R.C. Olán, ST. Collaje, 2025

R.C. Olán, ST. Collaje, 2025

Lo que da de sí un mojito

Por Gregorio Vigil-Escalera

Los restos del arte conceptual, del minimal y del neodadaísmo se resisten a desaparecer. Hasta de vez en cuando se hacen compañía. Siempre se postulan como nuevos brotes verdes de génesis perdurable, igual que unas instalaciones espectáculo, artificiosas, proyectadas mediáticamente, inconsistentes y perecedera algunas —no todas—, con la autenticidad celebrada a priori y con la razón de existir entre paños de plañideras. 

También continuamos masticando la tesis de la ruptura de la estética, dudosa de sí misma, con la práctica de un arte que le confirió al objeto manufacturado categoría de obra de arte por el simple hecho de la risa que le da al artista por su elección. Equivocación suma por cuanto era el hecho de la carcajada la que debería ser elevada al rango epistemológico.

Lo que nos deja con el mojito bien delicioso si nos convencemos de que la crítica estética, como dicen algunos, no ha de proponerse infundir conocimientos cuanto comunicar emociones. Llegan a sostener la afirmación de que la estética forma un tipo de saber sui generis, es decir, que vale tanto para lo ortodoxo como para lo heterodoxo, lo gnoseológico, lo iconoclasta, lo hereje, lo caótico retórico o el espacio apagado por no pagar la luz.

Si, es verdad que una crítica de los significantes no puede quedarse viuda porque por sí misma es insuficiente, debe arrejuntarse con una crítica del sentido por si se pierde en tantos universos conceptuales y mixtificadores como hay, ya como embriones o ya como gérmenes pomposos, que desfilan en todos los frentes artístico-culturales. 

Por lo que tenemos que seguir vinculados a esa aprehensión auténtica y verdadera del pasado, porque nos procura para los desesperados un signo ontológico que le es propio: el de la negación y el no ser. Lo que es al mismo tiempo la liberación del valor obligatorio del ser, cuyo conflicto interno no deja de asustarnos, de incrementar nuestro terror.
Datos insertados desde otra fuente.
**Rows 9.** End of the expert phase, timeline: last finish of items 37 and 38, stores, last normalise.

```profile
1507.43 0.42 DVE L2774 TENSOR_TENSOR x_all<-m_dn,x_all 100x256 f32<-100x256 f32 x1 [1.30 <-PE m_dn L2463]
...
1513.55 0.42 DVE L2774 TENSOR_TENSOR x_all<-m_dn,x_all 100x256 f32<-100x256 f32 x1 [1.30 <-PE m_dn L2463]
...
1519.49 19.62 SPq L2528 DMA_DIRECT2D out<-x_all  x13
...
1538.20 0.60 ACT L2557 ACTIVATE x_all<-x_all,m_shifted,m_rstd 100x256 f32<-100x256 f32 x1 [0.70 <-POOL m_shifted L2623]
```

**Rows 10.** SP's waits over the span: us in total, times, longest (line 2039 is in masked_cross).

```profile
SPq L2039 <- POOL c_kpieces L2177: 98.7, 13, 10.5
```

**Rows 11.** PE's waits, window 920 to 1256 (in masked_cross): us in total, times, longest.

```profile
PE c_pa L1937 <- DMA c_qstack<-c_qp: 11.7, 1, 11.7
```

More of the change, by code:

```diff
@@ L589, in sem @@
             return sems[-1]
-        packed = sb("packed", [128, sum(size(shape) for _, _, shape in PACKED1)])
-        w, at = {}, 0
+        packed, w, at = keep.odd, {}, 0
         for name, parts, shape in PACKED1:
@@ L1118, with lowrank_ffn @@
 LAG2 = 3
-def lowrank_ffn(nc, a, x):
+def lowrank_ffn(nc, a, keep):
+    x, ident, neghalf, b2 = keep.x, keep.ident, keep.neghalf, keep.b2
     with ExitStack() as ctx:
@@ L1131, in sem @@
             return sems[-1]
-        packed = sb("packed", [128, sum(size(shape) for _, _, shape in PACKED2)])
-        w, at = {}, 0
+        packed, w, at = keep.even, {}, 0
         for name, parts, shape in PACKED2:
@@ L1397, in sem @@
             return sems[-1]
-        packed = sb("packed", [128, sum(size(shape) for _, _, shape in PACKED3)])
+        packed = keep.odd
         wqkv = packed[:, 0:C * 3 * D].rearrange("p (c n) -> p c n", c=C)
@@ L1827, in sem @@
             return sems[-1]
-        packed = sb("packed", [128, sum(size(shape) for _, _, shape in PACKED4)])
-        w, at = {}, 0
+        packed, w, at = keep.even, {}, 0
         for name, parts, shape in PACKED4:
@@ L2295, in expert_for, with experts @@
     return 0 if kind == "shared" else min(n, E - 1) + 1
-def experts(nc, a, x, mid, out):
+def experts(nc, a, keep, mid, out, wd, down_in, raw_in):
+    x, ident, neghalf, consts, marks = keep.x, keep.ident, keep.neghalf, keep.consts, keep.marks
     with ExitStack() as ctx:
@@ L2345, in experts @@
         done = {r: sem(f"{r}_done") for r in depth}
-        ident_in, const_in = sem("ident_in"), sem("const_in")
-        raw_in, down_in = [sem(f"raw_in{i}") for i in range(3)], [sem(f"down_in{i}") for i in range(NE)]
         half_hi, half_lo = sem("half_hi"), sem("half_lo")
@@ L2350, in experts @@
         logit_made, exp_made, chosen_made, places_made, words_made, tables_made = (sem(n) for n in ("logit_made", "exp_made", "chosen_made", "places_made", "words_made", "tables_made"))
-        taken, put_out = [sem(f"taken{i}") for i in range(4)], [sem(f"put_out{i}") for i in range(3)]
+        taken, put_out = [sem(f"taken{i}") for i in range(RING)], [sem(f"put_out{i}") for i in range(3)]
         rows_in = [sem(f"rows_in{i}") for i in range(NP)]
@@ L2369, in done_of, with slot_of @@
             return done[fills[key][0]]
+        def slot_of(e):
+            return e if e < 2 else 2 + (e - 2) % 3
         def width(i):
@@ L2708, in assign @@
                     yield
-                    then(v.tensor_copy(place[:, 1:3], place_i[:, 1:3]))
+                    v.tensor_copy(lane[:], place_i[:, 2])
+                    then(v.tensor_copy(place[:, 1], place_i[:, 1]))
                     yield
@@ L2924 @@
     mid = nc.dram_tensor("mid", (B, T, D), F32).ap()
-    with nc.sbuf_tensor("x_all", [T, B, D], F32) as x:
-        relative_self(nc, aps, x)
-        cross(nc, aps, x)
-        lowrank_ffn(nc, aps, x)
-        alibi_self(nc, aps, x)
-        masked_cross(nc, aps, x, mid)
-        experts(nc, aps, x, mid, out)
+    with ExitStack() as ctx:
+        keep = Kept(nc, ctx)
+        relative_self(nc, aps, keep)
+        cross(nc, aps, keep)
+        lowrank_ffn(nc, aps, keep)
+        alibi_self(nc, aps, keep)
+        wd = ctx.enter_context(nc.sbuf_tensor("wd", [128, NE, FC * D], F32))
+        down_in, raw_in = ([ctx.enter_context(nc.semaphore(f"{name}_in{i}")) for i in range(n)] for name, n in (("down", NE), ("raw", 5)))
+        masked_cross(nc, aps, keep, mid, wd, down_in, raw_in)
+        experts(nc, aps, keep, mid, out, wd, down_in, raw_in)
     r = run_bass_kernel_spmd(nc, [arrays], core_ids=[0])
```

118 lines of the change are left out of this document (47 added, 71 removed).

Por eso, el artista genuino, presa de ese temor, juzga, sopesa, valora continuamente la validez de lo expresivo, de lo deformado, roto, intuitivo, mental, hermético y contradictorio; así como de lo temperamental, inventivo, camaleónico, artificial, abyecto e irredento, sabiendo o ignorando orígenes y principios, sólo estando seguro de que su destino es el de culminar la obra y, volviendo la vista hacia ella, comprender que la forma que la estructura e identifica es la que al fin ha constituido la realización de su descubrimiento.     

Y seguimos hablando del fin del arte, del fin de la incansable voluntad creadora de los sueños y deseos humanos, la que no tendrá lugar en tanto en cuanto sigamos percibiendo todavía que los hombres persisten en conformar su propia y lánguida vida.
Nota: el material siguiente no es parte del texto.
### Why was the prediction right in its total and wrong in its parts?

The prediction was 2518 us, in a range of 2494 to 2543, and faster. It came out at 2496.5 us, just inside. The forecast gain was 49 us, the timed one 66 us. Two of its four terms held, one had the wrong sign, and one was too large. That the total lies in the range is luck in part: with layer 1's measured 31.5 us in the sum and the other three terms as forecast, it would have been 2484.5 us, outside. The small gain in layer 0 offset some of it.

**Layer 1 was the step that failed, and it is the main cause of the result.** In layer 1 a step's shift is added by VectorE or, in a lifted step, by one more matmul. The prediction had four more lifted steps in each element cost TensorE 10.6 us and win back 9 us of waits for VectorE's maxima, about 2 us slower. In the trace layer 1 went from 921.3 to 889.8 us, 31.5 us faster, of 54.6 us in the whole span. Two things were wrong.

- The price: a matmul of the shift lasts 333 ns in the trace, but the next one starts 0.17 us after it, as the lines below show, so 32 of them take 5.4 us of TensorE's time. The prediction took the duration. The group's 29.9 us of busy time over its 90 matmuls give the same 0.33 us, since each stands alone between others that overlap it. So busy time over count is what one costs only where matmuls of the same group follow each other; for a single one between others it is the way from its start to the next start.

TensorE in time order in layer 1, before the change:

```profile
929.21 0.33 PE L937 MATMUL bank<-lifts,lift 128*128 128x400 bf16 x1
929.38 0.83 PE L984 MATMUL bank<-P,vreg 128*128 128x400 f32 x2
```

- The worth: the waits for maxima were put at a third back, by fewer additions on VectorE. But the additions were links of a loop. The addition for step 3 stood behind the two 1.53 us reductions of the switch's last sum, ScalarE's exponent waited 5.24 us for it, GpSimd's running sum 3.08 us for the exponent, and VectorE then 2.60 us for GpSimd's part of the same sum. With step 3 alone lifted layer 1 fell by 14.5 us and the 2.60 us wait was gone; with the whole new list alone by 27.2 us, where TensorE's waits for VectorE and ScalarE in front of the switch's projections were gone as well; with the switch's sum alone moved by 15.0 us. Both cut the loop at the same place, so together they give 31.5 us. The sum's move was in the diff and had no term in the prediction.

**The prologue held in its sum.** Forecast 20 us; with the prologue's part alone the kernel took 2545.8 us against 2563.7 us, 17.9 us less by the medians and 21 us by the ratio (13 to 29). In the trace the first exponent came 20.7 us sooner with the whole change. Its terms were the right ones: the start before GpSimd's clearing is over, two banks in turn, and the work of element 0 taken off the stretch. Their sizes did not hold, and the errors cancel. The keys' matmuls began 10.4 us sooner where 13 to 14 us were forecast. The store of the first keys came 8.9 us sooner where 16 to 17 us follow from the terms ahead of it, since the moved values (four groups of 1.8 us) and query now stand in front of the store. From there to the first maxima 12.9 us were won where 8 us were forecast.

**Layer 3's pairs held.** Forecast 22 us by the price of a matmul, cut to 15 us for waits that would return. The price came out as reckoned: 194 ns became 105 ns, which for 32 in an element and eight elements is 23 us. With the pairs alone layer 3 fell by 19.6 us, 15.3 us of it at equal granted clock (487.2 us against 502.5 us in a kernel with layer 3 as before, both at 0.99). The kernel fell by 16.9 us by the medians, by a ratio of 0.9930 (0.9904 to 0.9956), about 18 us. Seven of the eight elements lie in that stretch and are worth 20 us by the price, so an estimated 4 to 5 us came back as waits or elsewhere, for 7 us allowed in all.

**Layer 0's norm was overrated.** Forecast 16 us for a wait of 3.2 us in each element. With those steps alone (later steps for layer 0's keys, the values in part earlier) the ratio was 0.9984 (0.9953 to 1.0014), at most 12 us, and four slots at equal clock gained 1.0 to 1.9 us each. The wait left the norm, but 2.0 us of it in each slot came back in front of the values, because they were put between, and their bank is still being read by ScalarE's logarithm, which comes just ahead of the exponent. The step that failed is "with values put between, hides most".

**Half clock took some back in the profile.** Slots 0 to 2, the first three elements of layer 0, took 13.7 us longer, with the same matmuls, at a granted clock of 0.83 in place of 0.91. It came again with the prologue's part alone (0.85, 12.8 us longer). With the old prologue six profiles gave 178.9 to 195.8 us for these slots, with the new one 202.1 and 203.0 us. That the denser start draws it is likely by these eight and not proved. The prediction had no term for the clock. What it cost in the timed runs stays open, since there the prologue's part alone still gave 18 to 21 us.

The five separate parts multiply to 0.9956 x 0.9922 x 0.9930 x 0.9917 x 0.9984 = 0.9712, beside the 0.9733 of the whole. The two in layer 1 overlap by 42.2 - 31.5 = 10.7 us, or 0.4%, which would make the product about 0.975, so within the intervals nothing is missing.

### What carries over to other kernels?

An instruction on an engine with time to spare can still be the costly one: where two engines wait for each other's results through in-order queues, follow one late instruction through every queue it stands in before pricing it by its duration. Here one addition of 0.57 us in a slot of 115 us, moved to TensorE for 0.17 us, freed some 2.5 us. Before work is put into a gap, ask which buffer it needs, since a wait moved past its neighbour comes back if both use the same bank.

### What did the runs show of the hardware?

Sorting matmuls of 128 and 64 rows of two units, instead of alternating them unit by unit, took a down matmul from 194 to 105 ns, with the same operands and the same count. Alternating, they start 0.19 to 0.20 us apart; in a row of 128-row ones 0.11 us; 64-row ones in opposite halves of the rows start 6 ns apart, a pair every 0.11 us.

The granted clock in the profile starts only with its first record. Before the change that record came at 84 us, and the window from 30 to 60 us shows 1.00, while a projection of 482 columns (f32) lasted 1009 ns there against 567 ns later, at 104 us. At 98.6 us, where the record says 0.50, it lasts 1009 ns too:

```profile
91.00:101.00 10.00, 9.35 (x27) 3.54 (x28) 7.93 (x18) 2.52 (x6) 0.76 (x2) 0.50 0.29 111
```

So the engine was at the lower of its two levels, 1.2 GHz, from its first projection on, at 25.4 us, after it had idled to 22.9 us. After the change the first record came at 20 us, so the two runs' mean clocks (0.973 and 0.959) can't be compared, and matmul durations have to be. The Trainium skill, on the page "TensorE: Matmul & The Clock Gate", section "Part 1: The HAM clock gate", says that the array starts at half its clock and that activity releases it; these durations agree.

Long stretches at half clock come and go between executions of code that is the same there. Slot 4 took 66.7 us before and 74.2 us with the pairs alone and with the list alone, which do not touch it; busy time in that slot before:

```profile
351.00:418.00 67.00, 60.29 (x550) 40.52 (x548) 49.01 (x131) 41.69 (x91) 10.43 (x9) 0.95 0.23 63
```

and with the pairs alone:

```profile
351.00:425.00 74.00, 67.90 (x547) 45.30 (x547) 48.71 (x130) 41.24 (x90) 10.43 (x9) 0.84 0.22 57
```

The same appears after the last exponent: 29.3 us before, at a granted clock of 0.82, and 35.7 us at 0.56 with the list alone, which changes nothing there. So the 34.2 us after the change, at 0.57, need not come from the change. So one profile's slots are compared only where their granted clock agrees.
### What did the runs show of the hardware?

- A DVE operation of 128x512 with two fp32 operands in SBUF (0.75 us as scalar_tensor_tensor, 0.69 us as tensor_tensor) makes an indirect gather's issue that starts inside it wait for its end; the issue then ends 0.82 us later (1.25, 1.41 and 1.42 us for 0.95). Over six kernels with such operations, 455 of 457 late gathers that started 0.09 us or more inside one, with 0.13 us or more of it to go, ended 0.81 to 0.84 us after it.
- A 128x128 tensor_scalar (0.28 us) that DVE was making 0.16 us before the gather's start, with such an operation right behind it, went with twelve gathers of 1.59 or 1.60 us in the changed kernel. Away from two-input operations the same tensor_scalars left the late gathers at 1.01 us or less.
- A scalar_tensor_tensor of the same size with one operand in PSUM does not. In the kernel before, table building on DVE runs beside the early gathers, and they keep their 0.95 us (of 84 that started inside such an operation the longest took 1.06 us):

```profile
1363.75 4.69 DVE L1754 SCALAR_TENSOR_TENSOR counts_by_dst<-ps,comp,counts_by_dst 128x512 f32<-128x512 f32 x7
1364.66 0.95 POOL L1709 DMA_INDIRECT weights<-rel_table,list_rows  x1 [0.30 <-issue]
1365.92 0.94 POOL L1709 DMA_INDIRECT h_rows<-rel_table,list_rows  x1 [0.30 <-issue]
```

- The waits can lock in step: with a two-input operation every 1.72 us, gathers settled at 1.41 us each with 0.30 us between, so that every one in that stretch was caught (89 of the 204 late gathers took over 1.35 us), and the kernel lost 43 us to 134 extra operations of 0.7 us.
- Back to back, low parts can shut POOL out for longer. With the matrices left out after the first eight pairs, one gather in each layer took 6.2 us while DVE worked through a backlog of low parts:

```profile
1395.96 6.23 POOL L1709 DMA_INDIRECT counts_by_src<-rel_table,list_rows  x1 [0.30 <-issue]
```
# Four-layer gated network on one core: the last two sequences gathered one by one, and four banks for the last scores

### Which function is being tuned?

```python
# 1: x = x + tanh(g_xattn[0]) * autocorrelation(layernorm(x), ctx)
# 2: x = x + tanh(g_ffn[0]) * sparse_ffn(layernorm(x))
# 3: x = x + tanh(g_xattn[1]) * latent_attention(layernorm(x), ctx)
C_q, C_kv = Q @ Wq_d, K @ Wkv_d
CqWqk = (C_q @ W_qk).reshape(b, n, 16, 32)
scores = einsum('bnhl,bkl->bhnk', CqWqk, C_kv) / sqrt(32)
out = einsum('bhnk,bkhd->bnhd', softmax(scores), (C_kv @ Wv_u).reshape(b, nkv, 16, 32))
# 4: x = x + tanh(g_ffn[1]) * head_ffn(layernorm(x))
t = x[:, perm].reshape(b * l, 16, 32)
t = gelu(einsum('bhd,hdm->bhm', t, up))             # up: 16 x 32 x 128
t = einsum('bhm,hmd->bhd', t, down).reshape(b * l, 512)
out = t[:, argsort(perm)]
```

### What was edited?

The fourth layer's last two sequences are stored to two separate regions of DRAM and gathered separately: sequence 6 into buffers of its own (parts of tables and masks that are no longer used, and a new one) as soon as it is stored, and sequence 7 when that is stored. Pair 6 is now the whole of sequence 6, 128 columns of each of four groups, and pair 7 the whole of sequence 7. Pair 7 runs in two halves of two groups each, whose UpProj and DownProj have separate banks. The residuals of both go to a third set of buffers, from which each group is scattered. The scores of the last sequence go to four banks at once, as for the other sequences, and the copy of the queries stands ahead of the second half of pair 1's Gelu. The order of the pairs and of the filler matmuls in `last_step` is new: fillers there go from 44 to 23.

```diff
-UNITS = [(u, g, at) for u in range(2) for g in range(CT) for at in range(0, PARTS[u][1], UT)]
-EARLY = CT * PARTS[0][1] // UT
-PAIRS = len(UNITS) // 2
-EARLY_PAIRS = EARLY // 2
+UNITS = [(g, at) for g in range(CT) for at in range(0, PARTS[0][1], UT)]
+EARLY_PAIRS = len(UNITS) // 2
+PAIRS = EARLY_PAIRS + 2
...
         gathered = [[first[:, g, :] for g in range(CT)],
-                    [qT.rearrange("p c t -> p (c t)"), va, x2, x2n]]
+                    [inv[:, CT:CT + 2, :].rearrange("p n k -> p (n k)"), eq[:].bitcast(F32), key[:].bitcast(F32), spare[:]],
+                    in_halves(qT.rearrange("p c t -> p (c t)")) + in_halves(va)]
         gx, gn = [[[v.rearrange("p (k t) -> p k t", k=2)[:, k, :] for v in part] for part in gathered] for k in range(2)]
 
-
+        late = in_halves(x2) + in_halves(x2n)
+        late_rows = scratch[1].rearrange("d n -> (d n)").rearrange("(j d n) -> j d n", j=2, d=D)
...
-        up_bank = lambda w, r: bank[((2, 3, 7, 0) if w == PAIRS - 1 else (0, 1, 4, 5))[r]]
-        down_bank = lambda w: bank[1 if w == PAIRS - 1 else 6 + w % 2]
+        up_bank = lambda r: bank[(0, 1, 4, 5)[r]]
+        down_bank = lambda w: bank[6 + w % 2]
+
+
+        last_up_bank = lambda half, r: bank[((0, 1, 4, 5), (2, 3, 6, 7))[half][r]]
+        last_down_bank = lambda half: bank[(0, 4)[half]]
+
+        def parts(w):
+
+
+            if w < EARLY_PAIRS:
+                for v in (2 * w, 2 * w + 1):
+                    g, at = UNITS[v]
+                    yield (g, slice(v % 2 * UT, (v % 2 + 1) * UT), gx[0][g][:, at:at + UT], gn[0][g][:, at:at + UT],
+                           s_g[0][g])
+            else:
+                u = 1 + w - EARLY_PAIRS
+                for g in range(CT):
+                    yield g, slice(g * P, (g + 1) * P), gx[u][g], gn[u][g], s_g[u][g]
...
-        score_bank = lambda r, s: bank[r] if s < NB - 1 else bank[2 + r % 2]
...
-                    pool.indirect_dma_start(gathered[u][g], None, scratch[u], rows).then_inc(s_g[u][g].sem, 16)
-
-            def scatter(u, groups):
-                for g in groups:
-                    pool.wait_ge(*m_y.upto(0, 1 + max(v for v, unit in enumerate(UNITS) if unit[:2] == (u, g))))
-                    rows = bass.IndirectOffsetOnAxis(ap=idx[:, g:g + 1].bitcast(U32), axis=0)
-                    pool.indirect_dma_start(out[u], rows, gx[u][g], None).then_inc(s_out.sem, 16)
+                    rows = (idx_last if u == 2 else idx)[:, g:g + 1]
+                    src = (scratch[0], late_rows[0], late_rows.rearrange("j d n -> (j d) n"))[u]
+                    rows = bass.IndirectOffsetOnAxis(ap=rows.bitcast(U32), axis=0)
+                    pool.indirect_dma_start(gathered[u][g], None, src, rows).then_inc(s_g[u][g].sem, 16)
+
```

Cualquier hipotético fin del arte, nos asegura Gadamer, será el comienzo de un arte nuevo, y eso, pese a que Mondrian se haya negado e insistido en que el arte desaparecerá en la misma medida en que la vida adquiera equilibrio —yo nunca lo he tenido, siempre he ido cayéndome.

Gregorio Vigil-Escalera
De las Asociaciones Internacional
y Española de Críticos de Arte (AICA/AECA)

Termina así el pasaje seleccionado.